Posted: 19th May 2014
Here we look at the provisional findings of the FCA’s first ever market study into general insurance add-on products (insurance products sold on the back of a primary product) initially launched by the FSA in 2012.
The study is interesting and highlights key aspects of the new regulatory regime, specifically behavioural characteristics that play a key role in understanding why, even with good quality and accurate information, consumers can still make poor financial decisions and advisers can still give unsuitable advice.
Within the insurance add-on markets five insurance products were targeted: travel, gadget, home emergency, personal accident (PA) and guaranteed asset protection (GAP). The findings and remedial actions, whilst relating specifically to these five products, will apply to all add-on products.
The headline finding was that the FCA found that competition in the add-ons market place is not effective. There is a risk of poor consumer outcomes and that consumers are paying significantly more than they need to. The regulator goes into further detail highlighting the following as key issues:
- Timing: selling customers an add-on as they purchase a new car increases conduct risk; the add-on can seem relatively cheap compared to the car price meaning consumers may buy something they do not require
- Add-on coverage: coverage details are unclear
- Product comparison: it is difficult for consumers to compare a standalone add-on product with the same cover packaged up in the cost of the primary product
- Weak consumer engagement: this provides firms with an incentive to sell products that might not meet consumers’ needs and charge high mark ups or both
- GAP: this was criticised most heavily out of the five products examined. The FCA commented that sales can be “particularly persuasive” with GAP sometimes being presented as “a way of securing a discount (on the car)”
- Claims ratio: this is a key indicator for the FCA to assess.
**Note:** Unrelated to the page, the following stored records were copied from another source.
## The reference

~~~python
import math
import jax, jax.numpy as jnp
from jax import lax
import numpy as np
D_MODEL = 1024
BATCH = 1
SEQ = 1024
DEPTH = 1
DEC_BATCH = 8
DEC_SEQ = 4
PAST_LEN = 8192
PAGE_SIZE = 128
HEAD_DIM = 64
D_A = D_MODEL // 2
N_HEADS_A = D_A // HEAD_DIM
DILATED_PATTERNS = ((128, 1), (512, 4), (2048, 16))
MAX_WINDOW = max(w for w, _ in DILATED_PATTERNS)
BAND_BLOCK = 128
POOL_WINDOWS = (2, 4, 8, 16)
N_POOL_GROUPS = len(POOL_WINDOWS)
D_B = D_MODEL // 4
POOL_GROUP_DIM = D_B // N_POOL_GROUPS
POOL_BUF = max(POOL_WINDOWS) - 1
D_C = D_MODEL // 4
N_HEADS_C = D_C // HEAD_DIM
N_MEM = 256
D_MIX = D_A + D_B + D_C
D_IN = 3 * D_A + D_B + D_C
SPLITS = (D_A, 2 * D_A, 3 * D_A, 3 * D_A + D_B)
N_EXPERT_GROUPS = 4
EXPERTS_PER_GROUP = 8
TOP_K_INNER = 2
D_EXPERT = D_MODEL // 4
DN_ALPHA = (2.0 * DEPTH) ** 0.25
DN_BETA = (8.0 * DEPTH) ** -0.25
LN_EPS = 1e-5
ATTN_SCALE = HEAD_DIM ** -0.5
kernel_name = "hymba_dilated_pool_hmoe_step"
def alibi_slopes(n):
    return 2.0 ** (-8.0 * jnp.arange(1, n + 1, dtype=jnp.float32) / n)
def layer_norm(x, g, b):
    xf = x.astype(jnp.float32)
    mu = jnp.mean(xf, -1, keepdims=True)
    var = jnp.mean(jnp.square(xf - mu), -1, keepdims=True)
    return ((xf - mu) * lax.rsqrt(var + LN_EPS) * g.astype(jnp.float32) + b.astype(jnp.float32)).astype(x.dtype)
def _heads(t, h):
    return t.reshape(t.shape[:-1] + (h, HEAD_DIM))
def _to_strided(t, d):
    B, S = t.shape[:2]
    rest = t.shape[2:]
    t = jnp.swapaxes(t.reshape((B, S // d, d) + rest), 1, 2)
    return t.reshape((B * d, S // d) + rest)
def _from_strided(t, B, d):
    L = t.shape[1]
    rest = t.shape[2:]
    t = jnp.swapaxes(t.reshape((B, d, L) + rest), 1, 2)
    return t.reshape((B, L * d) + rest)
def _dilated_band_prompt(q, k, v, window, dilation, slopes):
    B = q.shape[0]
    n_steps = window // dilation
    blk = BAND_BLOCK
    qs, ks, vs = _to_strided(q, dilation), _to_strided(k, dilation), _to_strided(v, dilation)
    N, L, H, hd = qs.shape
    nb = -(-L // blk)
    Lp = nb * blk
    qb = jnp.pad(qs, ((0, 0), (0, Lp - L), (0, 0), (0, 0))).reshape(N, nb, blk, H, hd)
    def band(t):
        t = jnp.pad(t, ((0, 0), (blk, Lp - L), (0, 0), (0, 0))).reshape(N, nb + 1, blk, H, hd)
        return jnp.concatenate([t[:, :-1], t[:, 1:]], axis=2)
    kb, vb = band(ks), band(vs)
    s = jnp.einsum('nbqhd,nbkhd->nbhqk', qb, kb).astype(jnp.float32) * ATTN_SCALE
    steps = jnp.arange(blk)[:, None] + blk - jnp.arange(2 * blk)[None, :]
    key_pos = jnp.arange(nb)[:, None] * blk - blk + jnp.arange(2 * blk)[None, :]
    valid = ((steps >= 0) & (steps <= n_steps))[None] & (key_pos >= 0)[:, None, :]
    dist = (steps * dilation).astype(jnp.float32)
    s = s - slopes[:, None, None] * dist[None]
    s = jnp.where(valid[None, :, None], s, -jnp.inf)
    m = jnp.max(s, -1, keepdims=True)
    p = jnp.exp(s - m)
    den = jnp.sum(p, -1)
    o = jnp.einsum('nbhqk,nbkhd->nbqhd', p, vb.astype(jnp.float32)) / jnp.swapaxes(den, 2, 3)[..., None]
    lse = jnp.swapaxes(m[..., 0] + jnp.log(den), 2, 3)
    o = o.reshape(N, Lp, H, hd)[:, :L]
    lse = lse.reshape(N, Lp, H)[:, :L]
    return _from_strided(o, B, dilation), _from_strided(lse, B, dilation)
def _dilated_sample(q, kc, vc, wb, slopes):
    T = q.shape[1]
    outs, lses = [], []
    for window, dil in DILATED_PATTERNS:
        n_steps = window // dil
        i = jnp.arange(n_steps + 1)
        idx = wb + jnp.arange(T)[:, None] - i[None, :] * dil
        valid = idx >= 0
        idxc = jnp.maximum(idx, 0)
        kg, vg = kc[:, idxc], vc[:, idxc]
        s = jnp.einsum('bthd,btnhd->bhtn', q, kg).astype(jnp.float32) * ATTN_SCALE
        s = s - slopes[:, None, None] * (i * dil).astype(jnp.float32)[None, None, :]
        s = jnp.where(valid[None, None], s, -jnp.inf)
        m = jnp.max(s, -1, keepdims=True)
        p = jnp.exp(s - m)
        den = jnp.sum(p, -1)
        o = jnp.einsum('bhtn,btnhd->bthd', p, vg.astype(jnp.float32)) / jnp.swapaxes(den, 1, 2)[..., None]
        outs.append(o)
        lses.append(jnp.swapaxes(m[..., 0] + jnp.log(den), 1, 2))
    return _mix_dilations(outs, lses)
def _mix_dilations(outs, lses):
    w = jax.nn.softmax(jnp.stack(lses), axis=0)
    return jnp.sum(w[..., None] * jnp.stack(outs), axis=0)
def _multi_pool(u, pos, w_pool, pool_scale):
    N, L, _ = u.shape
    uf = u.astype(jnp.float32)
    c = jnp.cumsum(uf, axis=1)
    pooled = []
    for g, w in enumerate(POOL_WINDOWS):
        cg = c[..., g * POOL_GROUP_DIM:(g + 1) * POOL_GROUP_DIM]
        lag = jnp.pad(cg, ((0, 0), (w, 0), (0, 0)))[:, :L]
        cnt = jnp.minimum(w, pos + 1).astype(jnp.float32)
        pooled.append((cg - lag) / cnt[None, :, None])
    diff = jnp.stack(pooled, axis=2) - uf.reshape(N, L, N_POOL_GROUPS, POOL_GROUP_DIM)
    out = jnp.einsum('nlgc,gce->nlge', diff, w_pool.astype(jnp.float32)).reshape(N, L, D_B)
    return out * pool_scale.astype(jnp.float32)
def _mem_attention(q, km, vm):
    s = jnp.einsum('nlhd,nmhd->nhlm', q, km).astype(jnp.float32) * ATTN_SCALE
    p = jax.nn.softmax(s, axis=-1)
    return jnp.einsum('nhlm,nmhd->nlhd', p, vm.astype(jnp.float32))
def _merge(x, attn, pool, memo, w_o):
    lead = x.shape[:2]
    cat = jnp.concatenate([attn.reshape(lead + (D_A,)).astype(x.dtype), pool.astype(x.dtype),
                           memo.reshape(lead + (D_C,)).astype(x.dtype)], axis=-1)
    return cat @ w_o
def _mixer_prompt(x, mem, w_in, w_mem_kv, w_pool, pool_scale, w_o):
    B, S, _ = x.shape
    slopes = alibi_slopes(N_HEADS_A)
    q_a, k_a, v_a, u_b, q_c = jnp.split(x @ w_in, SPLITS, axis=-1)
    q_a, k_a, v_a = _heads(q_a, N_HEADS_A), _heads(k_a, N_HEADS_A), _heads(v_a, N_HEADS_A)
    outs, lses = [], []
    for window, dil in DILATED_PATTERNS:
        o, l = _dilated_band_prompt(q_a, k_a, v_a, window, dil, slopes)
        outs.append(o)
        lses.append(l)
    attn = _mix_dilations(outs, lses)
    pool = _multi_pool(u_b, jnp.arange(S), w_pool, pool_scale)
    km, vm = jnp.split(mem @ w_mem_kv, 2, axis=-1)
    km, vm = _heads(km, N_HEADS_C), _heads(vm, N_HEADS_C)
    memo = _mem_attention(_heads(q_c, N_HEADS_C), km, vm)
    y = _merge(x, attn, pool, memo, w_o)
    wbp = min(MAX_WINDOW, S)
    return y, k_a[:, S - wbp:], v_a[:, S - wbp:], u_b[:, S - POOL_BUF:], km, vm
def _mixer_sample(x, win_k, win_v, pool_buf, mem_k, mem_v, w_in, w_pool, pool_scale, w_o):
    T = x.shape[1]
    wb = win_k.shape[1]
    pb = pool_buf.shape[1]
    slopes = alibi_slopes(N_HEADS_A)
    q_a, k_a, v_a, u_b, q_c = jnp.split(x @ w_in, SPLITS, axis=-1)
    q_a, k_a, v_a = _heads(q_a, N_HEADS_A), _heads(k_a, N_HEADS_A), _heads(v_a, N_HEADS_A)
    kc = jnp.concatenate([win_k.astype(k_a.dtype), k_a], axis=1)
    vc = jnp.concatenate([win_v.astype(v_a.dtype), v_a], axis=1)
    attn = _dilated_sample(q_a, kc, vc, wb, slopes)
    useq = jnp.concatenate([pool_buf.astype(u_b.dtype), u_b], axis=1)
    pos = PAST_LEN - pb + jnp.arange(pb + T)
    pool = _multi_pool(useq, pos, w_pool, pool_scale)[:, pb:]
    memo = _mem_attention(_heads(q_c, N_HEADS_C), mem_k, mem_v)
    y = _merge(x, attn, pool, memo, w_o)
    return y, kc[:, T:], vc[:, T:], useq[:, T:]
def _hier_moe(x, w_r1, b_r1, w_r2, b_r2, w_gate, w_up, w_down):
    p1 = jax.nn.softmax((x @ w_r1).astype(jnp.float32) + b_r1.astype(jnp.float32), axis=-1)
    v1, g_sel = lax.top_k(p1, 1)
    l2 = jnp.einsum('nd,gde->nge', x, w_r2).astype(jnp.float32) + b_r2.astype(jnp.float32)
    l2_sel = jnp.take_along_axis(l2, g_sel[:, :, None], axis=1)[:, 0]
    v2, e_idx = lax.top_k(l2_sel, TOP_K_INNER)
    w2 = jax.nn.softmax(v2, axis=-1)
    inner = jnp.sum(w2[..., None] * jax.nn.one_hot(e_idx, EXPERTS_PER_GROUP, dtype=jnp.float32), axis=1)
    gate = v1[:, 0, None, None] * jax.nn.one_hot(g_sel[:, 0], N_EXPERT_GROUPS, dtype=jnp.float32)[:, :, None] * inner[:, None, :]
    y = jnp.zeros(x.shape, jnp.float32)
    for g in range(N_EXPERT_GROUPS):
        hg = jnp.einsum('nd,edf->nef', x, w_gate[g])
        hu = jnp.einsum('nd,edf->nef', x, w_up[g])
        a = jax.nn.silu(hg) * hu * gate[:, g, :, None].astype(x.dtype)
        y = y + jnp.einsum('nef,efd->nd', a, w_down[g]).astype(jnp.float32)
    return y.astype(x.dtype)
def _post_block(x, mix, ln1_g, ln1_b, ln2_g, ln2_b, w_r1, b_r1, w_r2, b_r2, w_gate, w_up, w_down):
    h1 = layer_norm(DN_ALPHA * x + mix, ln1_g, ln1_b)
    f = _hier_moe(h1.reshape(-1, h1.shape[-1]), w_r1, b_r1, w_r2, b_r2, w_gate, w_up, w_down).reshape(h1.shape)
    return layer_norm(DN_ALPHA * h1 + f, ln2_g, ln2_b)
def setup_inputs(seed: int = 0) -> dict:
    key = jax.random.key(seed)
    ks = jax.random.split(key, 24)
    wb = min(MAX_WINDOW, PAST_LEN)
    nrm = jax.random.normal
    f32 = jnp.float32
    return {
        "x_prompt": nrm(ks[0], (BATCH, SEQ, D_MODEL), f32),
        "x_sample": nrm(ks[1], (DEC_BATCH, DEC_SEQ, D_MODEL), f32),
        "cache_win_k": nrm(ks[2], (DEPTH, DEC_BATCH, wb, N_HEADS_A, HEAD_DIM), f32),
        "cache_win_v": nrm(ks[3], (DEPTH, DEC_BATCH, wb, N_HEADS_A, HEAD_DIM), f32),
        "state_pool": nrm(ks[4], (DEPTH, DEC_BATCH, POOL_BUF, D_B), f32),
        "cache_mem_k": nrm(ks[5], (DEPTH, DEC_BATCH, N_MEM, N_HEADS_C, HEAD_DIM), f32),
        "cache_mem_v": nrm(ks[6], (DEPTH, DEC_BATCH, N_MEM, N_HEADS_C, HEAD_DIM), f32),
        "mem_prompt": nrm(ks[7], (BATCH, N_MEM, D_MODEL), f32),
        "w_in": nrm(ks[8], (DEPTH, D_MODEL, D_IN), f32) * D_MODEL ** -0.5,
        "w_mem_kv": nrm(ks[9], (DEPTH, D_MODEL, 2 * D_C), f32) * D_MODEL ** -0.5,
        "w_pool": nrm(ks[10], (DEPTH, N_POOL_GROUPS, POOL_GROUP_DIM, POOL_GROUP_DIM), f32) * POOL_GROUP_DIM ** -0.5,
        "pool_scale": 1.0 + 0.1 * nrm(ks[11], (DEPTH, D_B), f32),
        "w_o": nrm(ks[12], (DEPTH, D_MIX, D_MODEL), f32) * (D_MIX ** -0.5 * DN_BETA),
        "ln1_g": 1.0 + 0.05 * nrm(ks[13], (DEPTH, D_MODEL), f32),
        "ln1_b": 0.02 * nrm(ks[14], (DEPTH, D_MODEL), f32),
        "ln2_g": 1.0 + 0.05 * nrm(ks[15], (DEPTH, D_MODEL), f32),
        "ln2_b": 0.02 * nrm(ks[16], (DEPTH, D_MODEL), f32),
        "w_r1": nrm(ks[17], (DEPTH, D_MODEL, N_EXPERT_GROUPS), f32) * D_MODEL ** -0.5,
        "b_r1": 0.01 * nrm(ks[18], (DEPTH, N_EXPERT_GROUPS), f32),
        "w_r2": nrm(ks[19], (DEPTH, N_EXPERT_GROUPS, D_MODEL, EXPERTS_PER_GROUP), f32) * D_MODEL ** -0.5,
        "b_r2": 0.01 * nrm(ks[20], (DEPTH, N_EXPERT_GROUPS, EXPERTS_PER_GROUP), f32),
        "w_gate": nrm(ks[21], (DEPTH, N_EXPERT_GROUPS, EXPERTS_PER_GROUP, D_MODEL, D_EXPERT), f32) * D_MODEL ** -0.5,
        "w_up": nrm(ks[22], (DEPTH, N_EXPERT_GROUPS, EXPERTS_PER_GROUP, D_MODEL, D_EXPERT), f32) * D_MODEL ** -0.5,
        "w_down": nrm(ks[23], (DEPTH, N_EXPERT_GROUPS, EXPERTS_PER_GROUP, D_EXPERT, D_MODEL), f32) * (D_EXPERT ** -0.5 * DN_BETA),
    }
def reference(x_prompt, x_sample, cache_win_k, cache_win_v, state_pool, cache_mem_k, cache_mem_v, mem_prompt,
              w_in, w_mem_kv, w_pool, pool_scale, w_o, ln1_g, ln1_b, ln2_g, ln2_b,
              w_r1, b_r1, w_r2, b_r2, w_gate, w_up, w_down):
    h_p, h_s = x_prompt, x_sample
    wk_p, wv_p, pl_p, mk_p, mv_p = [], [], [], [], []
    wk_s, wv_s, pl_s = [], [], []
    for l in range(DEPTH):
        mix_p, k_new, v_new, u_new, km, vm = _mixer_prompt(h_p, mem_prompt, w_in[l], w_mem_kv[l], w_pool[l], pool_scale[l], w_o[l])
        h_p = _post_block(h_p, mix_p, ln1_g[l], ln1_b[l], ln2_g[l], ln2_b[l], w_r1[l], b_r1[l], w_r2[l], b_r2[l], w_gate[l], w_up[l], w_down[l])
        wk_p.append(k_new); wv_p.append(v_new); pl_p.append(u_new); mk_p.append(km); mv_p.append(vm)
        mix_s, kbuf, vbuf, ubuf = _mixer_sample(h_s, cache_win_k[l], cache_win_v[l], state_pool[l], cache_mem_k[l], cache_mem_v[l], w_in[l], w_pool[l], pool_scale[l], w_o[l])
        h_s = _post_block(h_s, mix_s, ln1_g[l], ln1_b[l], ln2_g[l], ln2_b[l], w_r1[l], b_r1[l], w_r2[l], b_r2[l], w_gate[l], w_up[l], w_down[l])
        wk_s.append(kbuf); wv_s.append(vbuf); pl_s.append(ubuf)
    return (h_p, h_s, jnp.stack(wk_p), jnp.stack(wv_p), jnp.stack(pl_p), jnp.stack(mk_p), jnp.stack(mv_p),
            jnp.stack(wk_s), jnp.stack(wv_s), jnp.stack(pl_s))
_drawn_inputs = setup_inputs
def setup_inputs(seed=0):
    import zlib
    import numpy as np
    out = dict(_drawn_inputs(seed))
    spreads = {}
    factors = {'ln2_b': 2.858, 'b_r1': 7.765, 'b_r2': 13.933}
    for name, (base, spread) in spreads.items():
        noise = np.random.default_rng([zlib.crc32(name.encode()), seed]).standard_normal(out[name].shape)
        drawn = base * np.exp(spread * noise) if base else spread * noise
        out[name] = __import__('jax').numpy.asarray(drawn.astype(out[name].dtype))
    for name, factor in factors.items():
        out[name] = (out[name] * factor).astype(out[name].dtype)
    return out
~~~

GAP and PA were the worst offenders at 9% and 10% respectively i.e. out of every £1 paid for a PA policy only 10p went to pay claims and the rest to profit and expenses
- Net prices: the price the underwriter charges to the add-on distributor was on average only 23% of the total price to the consumer. However, the distributor would retain 77% of the premium and so earn a considerable profit margin. This mirrors the situation with PPI, where it was largely the distributors, often the banks, rather than the insurance underwriters, who made the profits on that product
- The “Waterbed effect”: the FCA did consider the argument that by charging inflated add-on prices the distributors could reduce the price of the primary product. However, the FCA was concerned about the distortions to the market caused by such cross subsidies. Those customers who did buy an add-on would be subsidising the cost of the primary product for those who did not. The resulting opaqueness of pricing overall would weaken the effectiveness of competition in the market
Actions and remedies
The FCA urges all firms to review their design, distribution and sales processes for add-on products. There should also be a wider consideration of whether a firm’s business model and processes are achieving the right outcomes for add-on customers.
The FCA have signposted a number of proposed changes. As the FCA takes steps to finalise its market study, firms should consider the preliminary findings to assess the potential impact new rules will have on its business and the options available.